▶ **What you will do**: Counting the line with "-142,9 +143,11 @@" as the last one, copy out the lines of the data exactly from the first onward.

**** Records for this exercise

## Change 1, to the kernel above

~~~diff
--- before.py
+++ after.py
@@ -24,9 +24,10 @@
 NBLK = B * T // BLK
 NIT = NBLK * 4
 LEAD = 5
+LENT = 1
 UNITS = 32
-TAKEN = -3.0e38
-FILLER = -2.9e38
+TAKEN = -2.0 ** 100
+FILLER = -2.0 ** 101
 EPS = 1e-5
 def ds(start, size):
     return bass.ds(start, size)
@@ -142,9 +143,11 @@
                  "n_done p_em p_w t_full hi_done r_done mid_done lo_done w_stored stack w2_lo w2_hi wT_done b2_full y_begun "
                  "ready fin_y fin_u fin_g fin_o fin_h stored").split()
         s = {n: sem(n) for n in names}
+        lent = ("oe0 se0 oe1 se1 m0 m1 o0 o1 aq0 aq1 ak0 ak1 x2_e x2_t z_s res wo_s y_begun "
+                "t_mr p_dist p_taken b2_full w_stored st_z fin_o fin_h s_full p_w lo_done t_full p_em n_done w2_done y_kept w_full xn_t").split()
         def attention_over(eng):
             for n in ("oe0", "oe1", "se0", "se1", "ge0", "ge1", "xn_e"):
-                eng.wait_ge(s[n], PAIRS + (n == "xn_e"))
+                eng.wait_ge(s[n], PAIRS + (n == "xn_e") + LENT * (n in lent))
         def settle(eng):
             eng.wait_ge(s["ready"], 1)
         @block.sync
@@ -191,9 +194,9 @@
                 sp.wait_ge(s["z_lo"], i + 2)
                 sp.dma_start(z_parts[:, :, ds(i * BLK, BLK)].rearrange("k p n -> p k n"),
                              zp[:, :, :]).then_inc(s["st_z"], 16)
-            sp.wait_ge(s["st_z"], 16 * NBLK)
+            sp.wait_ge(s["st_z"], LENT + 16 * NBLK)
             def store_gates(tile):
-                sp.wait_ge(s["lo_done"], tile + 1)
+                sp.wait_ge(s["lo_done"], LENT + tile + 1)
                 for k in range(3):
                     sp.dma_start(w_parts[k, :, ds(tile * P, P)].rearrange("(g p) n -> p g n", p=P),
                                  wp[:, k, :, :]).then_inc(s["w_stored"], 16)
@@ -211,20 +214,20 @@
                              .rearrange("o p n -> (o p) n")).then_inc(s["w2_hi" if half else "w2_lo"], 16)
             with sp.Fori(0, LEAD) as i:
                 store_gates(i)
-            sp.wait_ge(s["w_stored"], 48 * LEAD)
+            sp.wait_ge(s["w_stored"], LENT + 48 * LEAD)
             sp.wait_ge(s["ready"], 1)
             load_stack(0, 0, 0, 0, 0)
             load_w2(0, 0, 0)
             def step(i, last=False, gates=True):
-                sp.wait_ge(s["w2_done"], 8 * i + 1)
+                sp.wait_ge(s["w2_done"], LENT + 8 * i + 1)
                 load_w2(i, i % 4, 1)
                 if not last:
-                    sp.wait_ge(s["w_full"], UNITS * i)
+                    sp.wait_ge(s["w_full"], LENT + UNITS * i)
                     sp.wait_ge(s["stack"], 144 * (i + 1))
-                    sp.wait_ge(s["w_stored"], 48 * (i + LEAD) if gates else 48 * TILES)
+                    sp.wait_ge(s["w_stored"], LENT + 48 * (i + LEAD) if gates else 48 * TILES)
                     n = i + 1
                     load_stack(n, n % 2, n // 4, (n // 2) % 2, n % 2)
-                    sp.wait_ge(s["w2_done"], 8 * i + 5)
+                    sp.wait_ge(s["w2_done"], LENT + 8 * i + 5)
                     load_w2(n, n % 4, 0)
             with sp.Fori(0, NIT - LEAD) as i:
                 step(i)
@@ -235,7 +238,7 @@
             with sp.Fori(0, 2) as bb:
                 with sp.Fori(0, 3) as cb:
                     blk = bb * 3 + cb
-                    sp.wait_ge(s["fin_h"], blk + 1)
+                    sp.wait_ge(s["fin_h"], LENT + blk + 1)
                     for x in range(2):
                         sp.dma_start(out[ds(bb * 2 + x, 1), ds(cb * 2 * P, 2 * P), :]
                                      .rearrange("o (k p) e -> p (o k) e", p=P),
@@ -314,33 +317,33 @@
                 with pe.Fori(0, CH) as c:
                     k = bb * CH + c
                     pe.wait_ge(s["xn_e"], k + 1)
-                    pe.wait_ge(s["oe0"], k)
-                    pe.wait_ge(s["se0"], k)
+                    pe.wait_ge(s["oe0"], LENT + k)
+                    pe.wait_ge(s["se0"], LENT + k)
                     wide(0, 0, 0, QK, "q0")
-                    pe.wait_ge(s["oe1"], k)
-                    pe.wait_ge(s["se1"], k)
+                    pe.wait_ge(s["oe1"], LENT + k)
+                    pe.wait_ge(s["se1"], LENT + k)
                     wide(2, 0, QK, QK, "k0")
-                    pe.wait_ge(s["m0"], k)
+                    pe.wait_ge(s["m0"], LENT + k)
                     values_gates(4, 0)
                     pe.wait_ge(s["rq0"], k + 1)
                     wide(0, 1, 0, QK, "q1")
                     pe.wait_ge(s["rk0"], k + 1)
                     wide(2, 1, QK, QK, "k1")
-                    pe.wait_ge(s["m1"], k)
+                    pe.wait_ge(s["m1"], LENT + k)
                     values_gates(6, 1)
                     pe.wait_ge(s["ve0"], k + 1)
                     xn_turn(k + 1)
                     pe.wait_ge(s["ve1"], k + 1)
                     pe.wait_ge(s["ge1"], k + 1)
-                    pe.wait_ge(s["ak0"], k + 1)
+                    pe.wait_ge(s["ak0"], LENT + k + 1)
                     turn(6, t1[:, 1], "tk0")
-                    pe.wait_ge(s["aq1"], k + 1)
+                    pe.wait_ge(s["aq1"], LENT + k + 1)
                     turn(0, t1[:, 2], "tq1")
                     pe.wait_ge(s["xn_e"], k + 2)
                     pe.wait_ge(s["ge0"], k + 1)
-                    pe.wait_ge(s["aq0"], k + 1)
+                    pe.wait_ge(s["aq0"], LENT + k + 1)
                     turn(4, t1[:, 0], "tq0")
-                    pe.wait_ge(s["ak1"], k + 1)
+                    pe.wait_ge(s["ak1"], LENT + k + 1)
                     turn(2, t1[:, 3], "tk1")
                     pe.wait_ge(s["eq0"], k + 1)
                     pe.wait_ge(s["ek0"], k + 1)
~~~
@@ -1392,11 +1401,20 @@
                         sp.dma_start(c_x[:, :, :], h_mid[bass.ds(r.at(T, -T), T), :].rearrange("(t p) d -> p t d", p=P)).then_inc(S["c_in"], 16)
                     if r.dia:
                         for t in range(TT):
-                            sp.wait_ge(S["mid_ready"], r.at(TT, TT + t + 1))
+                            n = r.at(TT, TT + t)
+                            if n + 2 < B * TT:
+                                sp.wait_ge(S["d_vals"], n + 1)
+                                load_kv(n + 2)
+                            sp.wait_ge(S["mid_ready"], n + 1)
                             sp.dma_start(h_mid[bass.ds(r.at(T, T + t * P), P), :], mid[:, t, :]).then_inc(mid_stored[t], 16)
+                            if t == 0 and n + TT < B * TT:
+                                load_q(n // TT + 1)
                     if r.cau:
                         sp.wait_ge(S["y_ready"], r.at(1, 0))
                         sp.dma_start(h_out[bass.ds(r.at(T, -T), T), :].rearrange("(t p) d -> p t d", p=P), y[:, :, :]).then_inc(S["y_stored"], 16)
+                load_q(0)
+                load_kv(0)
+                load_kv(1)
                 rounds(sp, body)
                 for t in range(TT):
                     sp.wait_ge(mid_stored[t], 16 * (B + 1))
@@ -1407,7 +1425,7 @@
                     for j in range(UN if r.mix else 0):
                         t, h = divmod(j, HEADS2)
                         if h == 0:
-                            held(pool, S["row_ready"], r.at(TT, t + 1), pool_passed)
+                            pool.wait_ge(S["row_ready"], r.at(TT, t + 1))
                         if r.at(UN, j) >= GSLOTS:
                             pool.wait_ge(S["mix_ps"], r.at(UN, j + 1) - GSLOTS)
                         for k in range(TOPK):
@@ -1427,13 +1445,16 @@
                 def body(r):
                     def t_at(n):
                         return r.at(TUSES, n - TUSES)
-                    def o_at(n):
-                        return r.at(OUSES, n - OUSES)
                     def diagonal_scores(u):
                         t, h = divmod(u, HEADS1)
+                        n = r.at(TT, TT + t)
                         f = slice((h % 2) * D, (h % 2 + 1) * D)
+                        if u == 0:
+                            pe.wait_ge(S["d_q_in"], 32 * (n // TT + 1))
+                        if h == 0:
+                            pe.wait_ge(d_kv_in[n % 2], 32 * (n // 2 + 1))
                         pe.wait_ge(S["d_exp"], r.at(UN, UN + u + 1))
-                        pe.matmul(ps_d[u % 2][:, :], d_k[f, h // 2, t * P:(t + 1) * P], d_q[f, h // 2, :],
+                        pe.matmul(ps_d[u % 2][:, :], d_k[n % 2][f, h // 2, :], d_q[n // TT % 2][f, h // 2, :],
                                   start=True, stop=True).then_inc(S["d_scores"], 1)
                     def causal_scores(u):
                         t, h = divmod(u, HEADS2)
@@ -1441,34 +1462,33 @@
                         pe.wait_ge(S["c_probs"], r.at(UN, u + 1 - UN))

********

▶ **Response box**:
## Change 1, to the kernel above

~~~diff
--- before.py
+++ after.py
@@ -24,9 +24,10 @@
 NBLK = B * T // BLK
 NIT = NBLK * 4
 LEAD = 5
+LENT = 1
 UNITS = 32
-TAKEN = -3.0e38
-FILLER = -2.9e38
+TAKEN = -2.0 ** 100
+FILLER = -2.0 ** 101
 EPS = 1e-5
 def ds(start, size):
     return bass.ds(start, size)
@@ -142,9 +143,11 @@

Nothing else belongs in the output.